Work instructions: Write out every record again, exactly.

++++ Records

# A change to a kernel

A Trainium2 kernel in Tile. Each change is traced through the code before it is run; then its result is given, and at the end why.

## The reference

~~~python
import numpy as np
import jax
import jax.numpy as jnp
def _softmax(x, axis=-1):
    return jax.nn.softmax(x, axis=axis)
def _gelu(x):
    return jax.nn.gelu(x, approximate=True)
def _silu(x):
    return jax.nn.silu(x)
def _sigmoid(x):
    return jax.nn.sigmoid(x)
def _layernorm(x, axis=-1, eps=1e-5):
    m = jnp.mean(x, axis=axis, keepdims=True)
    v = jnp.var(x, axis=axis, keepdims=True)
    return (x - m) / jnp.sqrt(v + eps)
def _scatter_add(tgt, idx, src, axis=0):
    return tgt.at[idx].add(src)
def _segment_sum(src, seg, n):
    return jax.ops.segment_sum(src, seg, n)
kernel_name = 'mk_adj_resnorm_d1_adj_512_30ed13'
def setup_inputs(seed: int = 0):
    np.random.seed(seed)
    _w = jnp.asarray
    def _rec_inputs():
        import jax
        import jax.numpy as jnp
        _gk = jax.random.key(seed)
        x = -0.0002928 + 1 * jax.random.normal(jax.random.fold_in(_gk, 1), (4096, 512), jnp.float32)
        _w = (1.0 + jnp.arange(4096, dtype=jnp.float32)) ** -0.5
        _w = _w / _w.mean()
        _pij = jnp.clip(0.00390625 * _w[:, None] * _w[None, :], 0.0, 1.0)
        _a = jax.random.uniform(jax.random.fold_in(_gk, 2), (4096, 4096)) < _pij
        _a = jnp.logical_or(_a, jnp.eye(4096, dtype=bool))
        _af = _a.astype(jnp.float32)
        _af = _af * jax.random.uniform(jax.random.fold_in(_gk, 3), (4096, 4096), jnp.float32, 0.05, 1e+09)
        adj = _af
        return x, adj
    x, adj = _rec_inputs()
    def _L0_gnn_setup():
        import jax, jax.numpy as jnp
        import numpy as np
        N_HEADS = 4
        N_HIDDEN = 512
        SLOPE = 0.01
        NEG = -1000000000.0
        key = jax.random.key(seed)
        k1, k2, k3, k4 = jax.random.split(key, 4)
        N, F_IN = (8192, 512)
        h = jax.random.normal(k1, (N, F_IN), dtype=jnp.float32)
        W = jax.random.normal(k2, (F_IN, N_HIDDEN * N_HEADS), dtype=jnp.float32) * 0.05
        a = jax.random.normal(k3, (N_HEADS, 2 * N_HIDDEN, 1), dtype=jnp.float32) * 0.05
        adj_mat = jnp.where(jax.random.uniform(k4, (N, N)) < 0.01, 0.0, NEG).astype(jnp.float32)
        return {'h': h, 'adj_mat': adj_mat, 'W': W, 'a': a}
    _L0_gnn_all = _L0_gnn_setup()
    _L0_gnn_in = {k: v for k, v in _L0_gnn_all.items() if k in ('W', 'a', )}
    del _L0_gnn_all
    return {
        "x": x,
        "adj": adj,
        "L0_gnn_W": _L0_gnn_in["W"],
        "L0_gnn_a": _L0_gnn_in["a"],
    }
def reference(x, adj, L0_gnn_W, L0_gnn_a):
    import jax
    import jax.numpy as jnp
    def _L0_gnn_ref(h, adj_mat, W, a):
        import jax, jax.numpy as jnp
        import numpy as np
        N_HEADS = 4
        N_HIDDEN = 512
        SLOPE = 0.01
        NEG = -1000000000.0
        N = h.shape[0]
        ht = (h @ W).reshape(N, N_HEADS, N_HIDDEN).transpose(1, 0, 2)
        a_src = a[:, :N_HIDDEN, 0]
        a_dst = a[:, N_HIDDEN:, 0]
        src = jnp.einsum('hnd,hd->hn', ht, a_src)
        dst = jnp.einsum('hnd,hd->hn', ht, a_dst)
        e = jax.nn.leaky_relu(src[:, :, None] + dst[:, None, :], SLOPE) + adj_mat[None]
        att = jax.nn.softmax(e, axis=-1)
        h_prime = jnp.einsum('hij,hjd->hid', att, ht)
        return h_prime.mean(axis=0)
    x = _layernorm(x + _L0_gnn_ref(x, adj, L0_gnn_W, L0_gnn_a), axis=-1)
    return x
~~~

++++++++

Answer space:
# A change to a kernel

A Trainium2 kernel in Tile. Each change is traced through the code before it is run; then its result is given, and at the end why.

## The reference

~~~python
import numpy as np
import jax
import jax.numpy as jnp
def _softmax(x, axis=-1):
    return jax.nn.softmax(x, axis=axis)
def _gelu(x):
    return jax.nn.gelu(x, approximate=True)
def _silu(x):
    return jax.nn.silu(x)
def _sigmoid(x):
    return jax.nn.sigmoid(x)
def _layernorm(x, axis=-1, eps=1e-5):
    m = jnp.mean(x, axis=axis, keepdims=True)
    v = jnp.var(x, axis=axis, keepdims=True)
    return (x - m) / jnp.sqrt(v + eps)
def _scatter_add(tgt, idx, src, axis=0):
    return tgt.at[idx].add(src)
def _segment_sum(src, seg, n):
    return jax.ops.segment_sum(src, seg, n)
kernel_name = 'mk_adj_resnorm_d1_adj_512_30ed13'
def setup_inputs(seed: int = 0):
    np.random.seed(seed)
    _w = jnp.asarray
    def _rec_inputs():
        import jax
        import jax.numpy as jnp
        _gk = jax.random.key(seed)
        x = -0.0002928 + 1 * jax.random.normal(jax.random.fold_in(_gk, 1), (4096, 512), jnp.float32)
        _w = (1.0 + jnp.arange(4096, dtype=jnp.float32)) ** -0.5
        _w = _w / _w.mean()
        _pij = jnp.clip(0.00390625 * _w[:, None] * _w[None, :], 0.0, 1.0)
        _a = jax.random.uniform(jax.random.fold_in(_gk, 2), (4096, 4096)) < _pij
        _a = jnp.logical_or(_a, jnp.eye(4096, dtype=bool))
        _af = _a.astype(jnp.float32)
        _af = _af * jax.random.uniform(jax.random.fold_in(_gk, 3), (4096, 4096), jnp.float32, 0.05, 1e+09)
        adj = _af
        return x, adj
    x, adj = _rec_inputs()
    def _L0_gnn_setup():
        import jax, jax.numpy as jnp
        import numpy as np
        N_HEADS = 4
        N_HIDDEN = 512
        SLOPE = 0.01
        NEG = -1000000000.0
        key = jax.random.key(seed)
        k1, k2, k3, k4 = jax.random.split(key, 4)
        N, F_IN = (8192, 512)
        h = jax.random.normal(k1, (N, F_IN), dtype=jnp.float32)
        W = jax.random.normal(k2, (F_IN, N_HIDDEN * N_HEADS), dtype=jnp.float32) * 0.05
        a = jax.random.normal(k3, (N_HEADS, 2 * N_HIDDEN, 1), dtype=jnp.float32) * 0.05
        adj_mat = jnp.where(jax.random.uniform(k4, (N, N)) < 0.01, 0.0, NEG).astype(jnp.float32)
        return {'h': h, 'adj_mat': adj_mat, 'W': W, 'a': a}
    _L0_gnn_all = _L0_gnn_setup()
    _L0_gnn_in = {k: v for k, v in _L0_gnn_all.items() if k in ('W', 'a', )}
    del _L0_gnn_all
    return {
        "x": x,
        "adj": adj,
        "L0_gnn_W": _L0_gnn_in["W"],
        "L0_gnn_a": _L0_gnn_in["a"],
    }
def reference(x, adj, L0_gnn_W, L0_gnn_a):
    import jax
    import jax.numpy as jnp
    def _L0_gnn_ref(h, adj_mat, W, a):
        import jax, jax.numpy as jnp
        import numpy as np
        N_HEADS = 4
        N_HIDDEN = 512
        SLOPE = 0.01
        NEG = -1000000000.0
        N = h.shape[0]
        ht = (h @ W).reshape(N, N_HEADS, N_HIDDEN).transpose(1, 0, 2)
        a_src = a[:, :N_HIDDEN, 0]
        a_dst = a[:, N_HIDDEN:, 0]
        src = jnp.einsum('hnd,hd->hn', ht, a_src)
        dst = jnp.einsum('hnd,hd->hn', ht, a_dst)
        e = jax.nn.leaky_relu(src[:, :, None] + dst[:, None, :], SLOPE) + adj_mat[None]
        att = jax.nn.softmax(e, axis=-1)
        h_prime = jnp.einsum('hij,hjd->hid', att, ht)
        return h_prime.mean(axis=0)
    x = _layernorm(x + _L0_gnn_ref(x, adj, L0_gnn_W, L0_gnn_a), axis=-1)
    return x
~~~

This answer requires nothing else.